To answer the actual question, vegetable probly became "vechtable" the first time it was pronounced in a hurry.
There are four possible syllables; in order, with ruffli funnedik spelling,
- VEH (primary stress)
- juh (unstressed, reduced vowel)
- tuh (unstressed, reduced vowel)
- bull (secondary stress)
The first syllable is stressed, followed by two unstressed syllables. Those two syllables (2-3) normally coalesce into one syllable at speech rate (in American English, at least), like will not into won't, or I will into I'll. Except the spelling doesn't show it, because English spelling doesn't show anything much.
They do this by dropping the unstressed schwa (uh) in (2) between J and T, putting those two stops into contact. Now J is really D plus ZH, and they're both voiced consonants. But T is voiceless. And they form a consonant cluster after the vowel between them gets deleted -- that is, they hafta be pronounced together, in a bunch.
There's a very strong tendency in all languages where voicing and consonant clusters occur, including English, for consonant clusters to be either
- composed of all voiceless consonants: loft, spy, laps, gets
or
- composed of all voiced consonants: luhvz, dzhordzh
So what happens is that J and T hafta be all voiced or all voiceless. And in English it's the last consonant in the cluster that decides the voicing, when a cluster is formed this way. That consonant is T and it's voiceless, so J is devoiced to CH (T plus SH) to match it. And you wind up with VECHtuhbull.
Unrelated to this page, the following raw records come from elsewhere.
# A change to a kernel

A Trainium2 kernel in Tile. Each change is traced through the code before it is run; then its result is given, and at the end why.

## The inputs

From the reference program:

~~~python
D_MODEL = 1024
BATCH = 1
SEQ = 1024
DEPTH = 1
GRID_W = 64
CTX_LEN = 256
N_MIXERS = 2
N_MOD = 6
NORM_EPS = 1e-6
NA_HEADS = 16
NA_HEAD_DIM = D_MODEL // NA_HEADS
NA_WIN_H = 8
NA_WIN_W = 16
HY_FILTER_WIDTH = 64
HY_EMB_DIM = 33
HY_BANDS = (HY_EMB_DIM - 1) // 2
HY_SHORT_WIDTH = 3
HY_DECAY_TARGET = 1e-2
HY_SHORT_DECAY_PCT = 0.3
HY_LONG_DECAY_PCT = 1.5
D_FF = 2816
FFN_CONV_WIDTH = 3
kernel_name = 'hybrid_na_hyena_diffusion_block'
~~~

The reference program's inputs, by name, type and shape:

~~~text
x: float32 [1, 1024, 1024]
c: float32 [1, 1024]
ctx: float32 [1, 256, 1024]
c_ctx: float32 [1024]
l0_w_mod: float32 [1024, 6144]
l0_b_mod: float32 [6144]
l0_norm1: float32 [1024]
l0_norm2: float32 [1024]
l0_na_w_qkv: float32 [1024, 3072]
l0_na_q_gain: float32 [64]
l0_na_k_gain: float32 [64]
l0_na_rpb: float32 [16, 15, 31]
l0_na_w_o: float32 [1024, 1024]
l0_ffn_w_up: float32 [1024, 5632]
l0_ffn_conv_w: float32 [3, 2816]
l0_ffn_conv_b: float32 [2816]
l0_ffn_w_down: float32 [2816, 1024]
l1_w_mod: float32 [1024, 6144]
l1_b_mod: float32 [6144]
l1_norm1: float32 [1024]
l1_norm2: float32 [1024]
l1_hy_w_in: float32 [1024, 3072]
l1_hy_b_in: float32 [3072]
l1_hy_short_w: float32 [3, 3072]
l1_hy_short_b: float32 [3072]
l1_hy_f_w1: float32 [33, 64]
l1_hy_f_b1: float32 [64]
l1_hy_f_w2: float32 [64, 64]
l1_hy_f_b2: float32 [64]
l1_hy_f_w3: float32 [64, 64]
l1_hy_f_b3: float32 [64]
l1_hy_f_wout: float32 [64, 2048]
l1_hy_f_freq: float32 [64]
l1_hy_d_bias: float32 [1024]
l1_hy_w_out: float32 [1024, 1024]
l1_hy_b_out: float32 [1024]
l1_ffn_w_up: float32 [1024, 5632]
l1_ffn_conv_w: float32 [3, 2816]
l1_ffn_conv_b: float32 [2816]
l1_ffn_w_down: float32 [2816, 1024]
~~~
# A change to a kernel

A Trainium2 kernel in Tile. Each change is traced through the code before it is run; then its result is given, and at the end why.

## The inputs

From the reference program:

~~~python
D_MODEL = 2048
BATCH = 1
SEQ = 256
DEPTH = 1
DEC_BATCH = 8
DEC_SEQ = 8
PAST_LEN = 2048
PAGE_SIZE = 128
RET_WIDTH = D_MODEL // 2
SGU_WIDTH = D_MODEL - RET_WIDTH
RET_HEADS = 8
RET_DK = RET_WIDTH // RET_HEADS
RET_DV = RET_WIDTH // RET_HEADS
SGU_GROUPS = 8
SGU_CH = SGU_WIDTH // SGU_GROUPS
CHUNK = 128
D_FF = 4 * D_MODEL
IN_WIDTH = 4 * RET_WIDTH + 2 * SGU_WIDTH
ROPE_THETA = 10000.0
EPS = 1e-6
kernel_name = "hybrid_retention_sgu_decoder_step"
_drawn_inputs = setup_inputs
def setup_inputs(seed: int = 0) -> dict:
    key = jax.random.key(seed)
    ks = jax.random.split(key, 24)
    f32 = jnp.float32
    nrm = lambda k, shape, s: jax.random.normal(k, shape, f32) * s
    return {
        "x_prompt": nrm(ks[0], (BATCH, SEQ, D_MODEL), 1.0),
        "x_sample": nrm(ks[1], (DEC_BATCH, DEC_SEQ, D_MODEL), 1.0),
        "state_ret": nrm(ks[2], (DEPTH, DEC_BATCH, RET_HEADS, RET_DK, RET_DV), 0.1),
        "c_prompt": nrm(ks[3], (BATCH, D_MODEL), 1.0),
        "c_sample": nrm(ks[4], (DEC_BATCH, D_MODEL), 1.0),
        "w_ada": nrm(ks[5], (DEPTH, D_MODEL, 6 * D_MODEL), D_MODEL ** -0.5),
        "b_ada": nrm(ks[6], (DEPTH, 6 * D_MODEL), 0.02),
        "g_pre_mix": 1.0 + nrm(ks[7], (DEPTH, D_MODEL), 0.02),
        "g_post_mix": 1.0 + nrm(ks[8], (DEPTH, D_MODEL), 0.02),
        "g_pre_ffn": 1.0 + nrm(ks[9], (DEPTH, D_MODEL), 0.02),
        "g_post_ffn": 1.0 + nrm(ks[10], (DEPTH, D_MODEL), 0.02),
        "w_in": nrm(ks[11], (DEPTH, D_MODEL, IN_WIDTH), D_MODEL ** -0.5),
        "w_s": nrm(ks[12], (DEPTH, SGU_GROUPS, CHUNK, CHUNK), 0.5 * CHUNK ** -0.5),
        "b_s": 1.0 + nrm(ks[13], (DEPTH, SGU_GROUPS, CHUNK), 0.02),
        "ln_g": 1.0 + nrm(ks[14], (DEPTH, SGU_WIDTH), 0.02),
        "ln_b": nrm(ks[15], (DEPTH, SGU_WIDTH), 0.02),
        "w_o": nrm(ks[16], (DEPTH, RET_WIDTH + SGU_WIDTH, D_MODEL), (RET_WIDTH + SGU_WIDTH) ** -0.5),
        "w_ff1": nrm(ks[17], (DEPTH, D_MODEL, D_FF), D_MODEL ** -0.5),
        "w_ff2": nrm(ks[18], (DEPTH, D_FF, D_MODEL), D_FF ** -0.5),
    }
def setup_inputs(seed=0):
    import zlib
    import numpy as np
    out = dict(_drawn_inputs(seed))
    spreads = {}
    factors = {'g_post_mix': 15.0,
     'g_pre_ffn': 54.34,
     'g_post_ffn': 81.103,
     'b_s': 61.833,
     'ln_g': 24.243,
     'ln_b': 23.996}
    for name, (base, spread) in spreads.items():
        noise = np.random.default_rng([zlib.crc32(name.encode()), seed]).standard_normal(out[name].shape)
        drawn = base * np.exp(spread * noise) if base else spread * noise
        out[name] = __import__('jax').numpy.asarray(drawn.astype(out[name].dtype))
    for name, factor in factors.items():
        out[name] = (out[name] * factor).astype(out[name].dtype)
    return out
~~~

The process is completely automatic, like changing the vowel nucleus of the vowel in fife, but not the one in five, because fife ends in a voiceless sound. These are not things that happen to letters, by the way; they are are parts of the muscle and nerve patterns that inform the ways we pronounce the actual words. This is Phonetics, in particular the phonetics of English consonant clusters.